By doing so, you’re tapping into an inefficient market for ideas. The existing supply will live outside the written word, usually in podcasts or YouTube videos. Since they’re already popular, you know there’s demand. Also, you’ll often develop an unseen angle on somebody else’s work whenever you translate them into a new medium.

— —

You’re Probably Not Late

  1. Whenever you find yourself thinking you’re late to a new technological trend, remember that Walt Disney thought he was late to animation in 1923.
  2. On the same theme, Marc Andreessen thought he’d missed the Silicon Valley boom when he arrived in 1994. He said: “My big feeling was I just missed it, I missed the whole thing. It had happened in the ‘80s, and I got here too late.”
  3. According to one of my Twitter followers, some of the earliest written fragments from Sumer in 3,000 BCE show people complaining that all the good subjects had already been covered by earlier poets.

— —

Teaching is a Performance

Mediocre teachers focus on delivering information in an efficient manner. Great ones focus on delivering information in an entertaining one.
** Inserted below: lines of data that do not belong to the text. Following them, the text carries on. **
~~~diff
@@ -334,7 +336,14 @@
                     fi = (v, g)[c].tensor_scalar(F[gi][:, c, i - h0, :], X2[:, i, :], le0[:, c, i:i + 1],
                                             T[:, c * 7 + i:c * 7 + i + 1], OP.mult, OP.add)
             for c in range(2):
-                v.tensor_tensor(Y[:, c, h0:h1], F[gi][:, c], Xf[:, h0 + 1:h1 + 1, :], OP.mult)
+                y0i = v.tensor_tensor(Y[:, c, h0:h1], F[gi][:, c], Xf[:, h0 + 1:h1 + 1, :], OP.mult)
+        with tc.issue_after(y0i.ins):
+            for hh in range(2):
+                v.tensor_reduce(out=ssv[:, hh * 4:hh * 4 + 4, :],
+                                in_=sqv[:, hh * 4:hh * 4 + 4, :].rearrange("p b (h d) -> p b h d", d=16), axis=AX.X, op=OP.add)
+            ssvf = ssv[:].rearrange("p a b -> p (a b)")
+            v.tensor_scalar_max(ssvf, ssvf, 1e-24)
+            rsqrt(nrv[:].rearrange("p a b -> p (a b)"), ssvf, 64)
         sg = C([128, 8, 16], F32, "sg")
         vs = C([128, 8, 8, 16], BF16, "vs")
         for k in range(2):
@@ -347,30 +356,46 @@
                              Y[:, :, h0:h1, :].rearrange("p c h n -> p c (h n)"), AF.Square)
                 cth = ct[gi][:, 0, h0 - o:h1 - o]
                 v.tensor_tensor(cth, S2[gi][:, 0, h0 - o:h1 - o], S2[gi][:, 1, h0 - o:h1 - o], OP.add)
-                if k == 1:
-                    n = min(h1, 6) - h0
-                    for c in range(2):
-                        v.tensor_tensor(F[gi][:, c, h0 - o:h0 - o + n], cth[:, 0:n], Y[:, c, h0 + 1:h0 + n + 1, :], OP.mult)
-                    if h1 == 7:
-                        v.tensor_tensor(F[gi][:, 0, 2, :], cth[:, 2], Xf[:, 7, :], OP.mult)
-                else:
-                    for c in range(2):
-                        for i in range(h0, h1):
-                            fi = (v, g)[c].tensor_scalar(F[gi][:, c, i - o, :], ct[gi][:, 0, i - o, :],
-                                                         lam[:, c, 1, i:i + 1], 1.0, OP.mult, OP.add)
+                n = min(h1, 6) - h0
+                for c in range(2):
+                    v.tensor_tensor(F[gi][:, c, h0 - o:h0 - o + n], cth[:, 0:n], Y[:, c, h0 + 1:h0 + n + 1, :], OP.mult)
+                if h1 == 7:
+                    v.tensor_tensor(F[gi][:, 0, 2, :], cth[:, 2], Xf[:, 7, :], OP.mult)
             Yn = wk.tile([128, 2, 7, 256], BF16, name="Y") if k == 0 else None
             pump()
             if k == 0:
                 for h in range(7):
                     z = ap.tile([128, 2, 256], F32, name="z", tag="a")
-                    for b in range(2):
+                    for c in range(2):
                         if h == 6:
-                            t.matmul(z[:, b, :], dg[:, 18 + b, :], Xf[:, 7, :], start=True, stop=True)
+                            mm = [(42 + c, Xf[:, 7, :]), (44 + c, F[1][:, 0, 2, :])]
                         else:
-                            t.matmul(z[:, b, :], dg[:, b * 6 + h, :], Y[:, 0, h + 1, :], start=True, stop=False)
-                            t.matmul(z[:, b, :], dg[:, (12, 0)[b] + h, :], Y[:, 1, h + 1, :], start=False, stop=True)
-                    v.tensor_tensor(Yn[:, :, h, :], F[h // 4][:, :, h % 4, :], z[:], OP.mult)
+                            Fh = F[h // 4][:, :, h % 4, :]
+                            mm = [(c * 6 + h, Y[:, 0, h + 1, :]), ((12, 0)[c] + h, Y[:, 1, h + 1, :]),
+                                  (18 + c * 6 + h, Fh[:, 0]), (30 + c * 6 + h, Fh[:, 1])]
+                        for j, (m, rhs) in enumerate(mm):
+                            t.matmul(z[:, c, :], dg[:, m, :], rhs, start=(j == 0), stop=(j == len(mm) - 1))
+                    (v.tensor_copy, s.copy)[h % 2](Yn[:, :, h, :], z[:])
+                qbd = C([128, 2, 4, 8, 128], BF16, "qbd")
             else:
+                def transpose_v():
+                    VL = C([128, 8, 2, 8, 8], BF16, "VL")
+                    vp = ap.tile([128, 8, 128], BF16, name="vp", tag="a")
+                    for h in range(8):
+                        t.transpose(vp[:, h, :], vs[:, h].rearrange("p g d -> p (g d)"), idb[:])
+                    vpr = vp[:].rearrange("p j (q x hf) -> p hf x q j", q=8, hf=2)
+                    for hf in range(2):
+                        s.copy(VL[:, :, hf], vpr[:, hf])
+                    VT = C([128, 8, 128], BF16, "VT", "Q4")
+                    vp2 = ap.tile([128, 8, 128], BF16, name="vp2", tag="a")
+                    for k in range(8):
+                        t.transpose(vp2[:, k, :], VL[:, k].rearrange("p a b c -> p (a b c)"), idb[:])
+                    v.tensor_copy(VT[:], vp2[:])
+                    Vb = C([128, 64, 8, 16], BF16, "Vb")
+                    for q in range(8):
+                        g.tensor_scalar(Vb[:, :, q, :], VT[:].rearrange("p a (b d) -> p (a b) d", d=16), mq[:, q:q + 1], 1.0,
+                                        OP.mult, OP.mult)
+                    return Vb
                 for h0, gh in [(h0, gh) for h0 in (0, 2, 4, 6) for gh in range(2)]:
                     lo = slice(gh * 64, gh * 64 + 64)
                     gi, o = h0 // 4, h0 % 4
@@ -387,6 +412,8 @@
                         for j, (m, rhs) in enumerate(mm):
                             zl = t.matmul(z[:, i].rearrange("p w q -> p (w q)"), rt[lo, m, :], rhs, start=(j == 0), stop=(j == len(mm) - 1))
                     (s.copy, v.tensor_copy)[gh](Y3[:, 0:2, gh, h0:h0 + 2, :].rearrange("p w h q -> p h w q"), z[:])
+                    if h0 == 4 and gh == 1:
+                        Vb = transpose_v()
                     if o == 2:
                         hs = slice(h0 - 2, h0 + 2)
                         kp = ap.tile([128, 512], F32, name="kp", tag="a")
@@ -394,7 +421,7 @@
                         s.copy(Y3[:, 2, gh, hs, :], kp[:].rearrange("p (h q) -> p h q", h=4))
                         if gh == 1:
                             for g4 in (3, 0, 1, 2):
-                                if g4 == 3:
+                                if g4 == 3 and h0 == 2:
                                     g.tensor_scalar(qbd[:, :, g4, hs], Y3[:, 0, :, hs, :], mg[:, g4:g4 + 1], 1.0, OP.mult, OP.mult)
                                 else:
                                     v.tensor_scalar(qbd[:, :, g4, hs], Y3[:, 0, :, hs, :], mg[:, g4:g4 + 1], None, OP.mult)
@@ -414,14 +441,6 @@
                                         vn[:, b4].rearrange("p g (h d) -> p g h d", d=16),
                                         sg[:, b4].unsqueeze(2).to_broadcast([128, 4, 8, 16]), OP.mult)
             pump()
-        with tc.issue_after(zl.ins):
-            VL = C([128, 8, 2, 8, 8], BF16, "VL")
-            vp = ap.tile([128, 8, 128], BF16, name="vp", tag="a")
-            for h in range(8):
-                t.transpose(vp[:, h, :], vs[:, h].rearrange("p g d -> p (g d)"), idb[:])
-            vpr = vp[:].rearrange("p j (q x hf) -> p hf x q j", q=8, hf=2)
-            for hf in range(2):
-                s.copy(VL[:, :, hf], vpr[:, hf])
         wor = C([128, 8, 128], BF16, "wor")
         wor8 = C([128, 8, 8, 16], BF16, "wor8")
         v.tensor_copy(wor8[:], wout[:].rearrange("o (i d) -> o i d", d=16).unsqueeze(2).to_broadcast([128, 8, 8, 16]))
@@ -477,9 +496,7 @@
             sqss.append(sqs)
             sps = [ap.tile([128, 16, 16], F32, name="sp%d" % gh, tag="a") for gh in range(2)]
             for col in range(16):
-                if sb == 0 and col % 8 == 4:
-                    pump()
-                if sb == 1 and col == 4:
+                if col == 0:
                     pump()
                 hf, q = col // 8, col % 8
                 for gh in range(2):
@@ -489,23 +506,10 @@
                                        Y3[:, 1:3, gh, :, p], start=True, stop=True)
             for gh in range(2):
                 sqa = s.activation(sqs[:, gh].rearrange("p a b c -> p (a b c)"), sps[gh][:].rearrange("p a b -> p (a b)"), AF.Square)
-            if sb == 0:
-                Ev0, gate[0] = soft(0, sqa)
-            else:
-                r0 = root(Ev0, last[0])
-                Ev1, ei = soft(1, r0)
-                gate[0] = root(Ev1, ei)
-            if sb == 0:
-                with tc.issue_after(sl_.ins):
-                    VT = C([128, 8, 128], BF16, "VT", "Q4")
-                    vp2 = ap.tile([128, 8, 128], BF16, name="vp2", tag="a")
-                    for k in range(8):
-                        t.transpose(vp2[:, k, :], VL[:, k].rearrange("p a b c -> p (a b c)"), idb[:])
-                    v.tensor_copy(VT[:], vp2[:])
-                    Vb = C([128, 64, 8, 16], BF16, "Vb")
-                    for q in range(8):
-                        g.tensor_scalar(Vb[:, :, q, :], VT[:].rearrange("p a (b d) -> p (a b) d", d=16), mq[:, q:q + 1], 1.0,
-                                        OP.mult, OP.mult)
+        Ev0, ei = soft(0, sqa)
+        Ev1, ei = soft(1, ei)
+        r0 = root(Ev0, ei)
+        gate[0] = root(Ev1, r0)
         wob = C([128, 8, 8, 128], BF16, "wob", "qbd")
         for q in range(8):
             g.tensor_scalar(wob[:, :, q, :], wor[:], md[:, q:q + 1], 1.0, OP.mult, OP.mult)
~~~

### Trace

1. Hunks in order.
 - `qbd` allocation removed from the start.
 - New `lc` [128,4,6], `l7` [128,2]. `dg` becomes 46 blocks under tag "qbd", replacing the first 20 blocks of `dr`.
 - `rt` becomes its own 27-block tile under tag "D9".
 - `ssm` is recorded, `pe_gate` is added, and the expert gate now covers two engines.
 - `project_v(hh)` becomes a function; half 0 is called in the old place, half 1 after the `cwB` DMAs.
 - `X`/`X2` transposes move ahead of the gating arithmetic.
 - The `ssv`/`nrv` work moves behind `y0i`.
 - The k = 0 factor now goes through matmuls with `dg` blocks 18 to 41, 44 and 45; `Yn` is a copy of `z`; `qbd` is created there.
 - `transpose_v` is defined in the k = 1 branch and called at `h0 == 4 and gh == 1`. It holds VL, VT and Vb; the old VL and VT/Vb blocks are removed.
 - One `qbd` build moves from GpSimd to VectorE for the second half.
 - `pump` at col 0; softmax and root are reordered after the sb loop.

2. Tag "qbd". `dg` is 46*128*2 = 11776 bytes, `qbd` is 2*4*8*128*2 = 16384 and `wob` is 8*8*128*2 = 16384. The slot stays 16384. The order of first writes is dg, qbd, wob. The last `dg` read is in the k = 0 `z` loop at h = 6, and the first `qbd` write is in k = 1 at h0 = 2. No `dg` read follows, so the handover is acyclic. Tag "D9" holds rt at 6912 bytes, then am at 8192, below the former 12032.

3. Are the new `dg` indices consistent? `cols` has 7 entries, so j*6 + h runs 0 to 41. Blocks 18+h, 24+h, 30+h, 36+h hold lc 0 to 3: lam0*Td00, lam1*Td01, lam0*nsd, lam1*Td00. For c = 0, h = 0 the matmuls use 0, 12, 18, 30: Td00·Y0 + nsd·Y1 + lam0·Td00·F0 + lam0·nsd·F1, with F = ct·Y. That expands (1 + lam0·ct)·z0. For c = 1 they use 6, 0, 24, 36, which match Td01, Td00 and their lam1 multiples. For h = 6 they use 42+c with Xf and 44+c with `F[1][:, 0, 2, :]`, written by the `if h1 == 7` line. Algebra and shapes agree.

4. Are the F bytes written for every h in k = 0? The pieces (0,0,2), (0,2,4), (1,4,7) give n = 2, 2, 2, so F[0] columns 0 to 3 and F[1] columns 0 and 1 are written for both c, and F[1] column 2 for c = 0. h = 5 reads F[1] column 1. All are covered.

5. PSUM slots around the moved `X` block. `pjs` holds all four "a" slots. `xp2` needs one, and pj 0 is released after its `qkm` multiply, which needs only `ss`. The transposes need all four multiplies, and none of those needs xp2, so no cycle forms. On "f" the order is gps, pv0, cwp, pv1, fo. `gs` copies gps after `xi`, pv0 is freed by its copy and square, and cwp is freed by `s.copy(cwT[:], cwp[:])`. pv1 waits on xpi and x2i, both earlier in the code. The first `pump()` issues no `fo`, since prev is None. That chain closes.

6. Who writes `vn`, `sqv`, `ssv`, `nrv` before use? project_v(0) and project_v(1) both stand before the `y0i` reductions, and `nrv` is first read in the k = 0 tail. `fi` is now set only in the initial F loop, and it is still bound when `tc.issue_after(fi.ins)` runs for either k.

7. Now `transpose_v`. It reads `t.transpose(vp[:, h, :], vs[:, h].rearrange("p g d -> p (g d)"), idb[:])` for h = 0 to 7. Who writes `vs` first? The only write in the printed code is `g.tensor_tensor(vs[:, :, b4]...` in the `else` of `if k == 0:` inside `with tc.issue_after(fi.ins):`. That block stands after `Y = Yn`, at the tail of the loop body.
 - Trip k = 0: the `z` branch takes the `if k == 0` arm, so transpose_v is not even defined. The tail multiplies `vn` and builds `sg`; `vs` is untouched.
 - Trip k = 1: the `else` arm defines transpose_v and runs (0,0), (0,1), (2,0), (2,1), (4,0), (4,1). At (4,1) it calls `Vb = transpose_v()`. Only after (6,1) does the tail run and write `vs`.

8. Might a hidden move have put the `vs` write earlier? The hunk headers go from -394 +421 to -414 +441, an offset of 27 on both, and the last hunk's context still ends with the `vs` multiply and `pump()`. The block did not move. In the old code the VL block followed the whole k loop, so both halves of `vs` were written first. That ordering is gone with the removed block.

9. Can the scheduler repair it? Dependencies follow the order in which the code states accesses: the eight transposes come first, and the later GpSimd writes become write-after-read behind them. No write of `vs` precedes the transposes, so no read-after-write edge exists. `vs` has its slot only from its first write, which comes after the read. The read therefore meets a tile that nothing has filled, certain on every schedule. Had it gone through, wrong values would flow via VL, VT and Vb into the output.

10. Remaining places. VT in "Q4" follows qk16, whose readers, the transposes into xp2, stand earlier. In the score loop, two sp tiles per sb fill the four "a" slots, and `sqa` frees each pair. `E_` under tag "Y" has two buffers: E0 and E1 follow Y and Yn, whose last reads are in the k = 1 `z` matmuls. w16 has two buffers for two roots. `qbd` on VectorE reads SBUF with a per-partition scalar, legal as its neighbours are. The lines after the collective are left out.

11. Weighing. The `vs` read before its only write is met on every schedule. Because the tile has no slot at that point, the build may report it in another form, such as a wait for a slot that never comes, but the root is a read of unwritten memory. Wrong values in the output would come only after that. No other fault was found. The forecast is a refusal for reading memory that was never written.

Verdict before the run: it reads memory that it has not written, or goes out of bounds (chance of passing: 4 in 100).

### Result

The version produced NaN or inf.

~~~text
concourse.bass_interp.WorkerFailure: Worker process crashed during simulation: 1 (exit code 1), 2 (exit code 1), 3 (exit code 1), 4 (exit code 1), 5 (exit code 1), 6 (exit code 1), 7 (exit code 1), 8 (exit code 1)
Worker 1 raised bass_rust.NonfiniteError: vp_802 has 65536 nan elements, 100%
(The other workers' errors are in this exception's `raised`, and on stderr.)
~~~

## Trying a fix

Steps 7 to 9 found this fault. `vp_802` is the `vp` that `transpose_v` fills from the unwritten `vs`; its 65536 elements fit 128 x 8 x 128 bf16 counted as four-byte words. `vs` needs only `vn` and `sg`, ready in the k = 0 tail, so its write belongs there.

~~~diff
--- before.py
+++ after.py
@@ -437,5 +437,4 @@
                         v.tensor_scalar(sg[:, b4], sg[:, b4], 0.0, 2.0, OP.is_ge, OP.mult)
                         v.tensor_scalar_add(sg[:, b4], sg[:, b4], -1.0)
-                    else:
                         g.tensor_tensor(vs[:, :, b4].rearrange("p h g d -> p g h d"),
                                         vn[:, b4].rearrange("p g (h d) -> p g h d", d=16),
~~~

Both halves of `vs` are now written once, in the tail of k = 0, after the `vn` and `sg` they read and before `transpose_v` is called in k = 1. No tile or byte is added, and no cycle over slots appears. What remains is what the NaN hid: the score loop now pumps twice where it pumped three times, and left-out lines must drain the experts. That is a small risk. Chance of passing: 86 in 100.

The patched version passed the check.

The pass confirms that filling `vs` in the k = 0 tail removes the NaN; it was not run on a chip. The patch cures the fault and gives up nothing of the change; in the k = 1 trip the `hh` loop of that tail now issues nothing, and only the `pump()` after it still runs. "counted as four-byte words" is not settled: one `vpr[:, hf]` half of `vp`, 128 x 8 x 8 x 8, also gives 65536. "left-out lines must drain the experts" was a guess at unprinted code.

The best teachers inspire their students with joy and enthusiasm. When I talk about enthusiasm, I’m inspired by its original Greek term: enthousiasmos. It referred to the divine inspiration granted by people who act like they're inhabited by a feeling of God-like ecstasy.

— —

Mistakes Page

A few years ago, I had a page in my notes where I wrote down all my mistakes. Every time I made one, I’d answer three questions:

  1. What was the mistake?
  2. What was I thinking at the time?
  3. How can I prevent the same mistake from happening again?

To my surprise, more than 50% of my mistakes came from the same thing: making a commitment, not writing it down, and forgetting about it.

— —

My Freshman Year College Report Card

Photo of the Week

While in San Francisco for Thanksgiving, I visited the Walt Disney Family Museum in the Presidio.

One of the best ideas I picked up was the importance of knowing your bottlenecks. After World War II, Walt funded a series of nature documentaries called The True-Life Adventures. To film them, he recruited a team of nature photographers to venture into the wild and film animal life.

Walt said: "The biggest problem was getting [the photographers] to keep shooting. They would be too conservative with film because when they were working on their own they had to buy that film. They would cut the camera just as an animal would do something. I had to pound: Shoot, shoot! I had to sell them on the idea that the film was the cheapest thing [in our operation], and if they missed something-it got to the point that they never dared come in to tell me something they saw that they didn't photograph because I would raise heck with them. Also, they would quit too early in the day. I said, Keep shooting!”

Owners usually think about cash differently than employees. Since owners tend to think about cash in positive-sum investments, things that seem expensive to an employee can actually be a reasonable expense so long as the work generates a positive return. If so, it’s an owner’s job to push the employee to spend more than they would on their own when it’ll generate a positive return on investment.